Nous pouvons toujours en cas de besoin faire appel au siège à Paris. Nous avons participé début janvier à un salon sur les écoles et les études, organisé au sein du Lycée Français Jean Monnet à Bruxelles. Nous avons pu à cette occasion avoir le soutien de la direction à Paris pour nous fournir des brochures et de la documentation à destination des élèves et de leurs parents. Bruxelles est proche de Paris mais nous nous sentons malgré tout ici au carrefour de l’Europe.
Nous bénéficions également de l’aide des Chambres de commerce. La représentation auprès de l’Union Européenne de la Chambre de commerce de Paris-Ile de France accueille souvent nos évènements.

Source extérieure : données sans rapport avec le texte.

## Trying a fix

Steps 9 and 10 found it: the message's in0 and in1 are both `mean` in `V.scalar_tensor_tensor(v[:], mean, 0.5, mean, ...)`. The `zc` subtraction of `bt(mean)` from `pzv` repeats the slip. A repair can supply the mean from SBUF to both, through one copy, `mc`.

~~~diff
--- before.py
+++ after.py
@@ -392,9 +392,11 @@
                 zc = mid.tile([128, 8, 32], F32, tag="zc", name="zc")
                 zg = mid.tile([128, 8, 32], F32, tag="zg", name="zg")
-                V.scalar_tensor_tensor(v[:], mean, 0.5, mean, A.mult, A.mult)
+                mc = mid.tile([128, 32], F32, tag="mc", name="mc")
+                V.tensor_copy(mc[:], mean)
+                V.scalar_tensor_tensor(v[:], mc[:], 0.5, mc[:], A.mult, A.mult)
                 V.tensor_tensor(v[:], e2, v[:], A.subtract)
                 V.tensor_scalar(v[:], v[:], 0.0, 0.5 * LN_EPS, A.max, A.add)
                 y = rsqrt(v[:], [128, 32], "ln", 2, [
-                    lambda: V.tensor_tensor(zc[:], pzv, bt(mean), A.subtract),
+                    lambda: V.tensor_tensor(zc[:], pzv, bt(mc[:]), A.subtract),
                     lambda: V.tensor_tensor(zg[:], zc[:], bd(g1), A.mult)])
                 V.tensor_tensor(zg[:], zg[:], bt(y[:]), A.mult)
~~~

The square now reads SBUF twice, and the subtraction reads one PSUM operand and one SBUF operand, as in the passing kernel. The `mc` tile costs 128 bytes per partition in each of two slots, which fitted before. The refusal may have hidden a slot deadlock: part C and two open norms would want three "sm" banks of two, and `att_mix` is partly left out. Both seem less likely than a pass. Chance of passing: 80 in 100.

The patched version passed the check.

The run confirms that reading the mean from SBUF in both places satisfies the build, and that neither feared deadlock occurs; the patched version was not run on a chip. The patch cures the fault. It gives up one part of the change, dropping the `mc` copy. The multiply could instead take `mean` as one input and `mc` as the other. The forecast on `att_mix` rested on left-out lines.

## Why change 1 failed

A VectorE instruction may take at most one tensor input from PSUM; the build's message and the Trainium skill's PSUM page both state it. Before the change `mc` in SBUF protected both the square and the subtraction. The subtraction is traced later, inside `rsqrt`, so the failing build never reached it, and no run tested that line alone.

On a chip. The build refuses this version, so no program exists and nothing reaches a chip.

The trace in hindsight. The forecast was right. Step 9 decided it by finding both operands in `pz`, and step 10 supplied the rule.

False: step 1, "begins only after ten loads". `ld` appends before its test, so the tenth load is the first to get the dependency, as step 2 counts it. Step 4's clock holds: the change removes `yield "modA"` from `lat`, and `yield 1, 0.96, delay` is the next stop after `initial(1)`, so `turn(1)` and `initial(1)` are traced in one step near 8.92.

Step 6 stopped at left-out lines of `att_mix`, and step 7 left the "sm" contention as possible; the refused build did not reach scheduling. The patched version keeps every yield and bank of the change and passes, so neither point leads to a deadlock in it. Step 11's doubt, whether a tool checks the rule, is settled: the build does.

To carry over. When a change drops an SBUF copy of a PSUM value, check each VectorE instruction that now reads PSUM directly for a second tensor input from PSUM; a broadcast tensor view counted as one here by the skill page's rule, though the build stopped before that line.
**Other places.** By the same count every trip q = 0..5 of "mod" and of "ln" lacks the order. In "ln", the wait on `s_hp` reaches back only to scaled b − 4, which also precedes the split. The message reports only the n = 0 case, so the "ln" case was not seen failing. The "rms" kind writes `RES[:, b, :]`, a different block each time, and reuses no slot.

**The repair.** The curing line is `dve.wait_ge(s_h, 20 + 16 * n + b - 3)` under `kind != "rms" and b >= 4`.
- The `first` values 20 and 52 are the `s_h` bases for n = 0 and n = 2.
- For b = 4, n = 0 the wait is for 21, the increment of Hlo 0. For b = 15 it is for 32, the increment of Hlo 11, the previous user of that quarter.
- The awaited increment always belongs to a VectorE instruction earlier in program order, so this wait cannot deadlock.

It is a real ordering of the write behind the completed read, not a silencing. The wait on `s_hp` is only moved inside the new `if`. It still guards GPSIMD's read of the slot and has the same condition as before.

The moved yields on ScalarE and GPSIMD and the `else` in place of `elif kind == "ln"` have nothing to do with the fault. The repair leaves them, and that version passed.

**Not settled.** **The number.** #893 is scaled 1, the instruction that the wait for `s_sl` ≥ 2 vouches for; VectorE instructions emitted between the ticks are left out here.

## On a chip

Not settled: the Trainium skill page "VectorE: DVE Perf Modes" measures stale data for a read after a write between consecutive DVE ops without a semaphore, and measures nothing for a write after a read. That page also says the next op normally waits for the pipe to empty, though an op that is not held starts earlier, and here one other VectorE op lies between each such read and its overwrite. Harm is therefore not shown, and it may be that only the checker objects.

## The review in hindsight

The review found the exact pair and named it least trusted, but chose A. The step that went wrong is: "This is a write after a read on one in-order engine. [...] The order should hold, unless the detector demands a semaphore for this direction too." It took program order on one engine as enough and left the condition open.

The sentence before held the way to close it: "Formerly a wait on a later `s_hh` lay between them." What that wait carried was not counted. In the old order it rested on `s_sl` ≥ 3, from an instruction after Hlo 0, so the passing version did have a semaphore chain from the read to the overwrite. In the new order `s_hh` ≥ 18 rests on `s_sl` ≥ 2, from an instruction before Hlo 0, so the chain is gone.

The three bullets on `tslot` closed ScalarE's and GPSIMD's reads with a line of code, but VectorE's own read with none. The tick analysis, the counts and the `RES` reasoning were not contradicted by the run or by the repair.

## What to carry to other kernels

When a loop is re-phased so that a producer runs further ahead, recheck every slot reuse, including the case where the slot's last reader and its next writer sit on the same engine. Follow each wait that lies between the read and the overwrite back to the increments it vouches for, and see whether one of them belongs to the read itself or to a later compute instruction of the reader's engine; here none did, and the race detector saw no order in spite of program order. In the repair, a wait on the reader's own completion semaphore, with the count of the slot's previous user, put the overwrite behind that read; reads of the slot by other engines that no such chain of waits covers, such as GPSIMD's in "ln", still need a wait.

-Entrainez-vous des liens avec les autres alumni à l’étranger ?

En raison de la distance, nous n’entretenons pas de liens directs avec les autres alumni partout dans le monde mais nous nous enrichissons de leurs expériences à travers nos membres qui voyagent beaucoup. Nous sommes toujours ouverts aux échanges. Notre communauté française en Belgique est très active et ce n’est pas prêt de s’arrêter !

-Quels conseils donneriez-vous aux Français qui souhaitent s’installer en Belgique et aux anciens élèves d’ECSP qui arrivent en Belgique ?

Ne croyez pas que si on parle Français ici, la Belgique fonctionne comme la France. Tous ceux qui vivent en Belgique s’en rendent rapidement compte. De très nombreuses associations françaises existent en Belgique dans des domaines très variés, alors n’hésitez pas à les rapprocher. Bien que proche géographiquement de ma France, c’est toujours un plus de pouvoir s’entraider au-delà de nos frontières.

Cet entretien a été réalisé dans les locaux de deux organismes : Horeca formation Bruxelles et le Centre de Référence Professionnel Bruxellois pour le secteur Horeca (Horeca Bipro). Ce sont deux organismes créés par les différents acteurs de l’emploi et de la formation à Bruxelles. Ce secteur d’activité est identifié comme indispensable pour les bruxellois puisque plus de 29000 personnes travaillent dans l’Horeca sur la région de Bruxelles et on compte plus de 6000 établissements Horeca. Près de 3000 personnes participent chaque année aux formations données en ces lieux.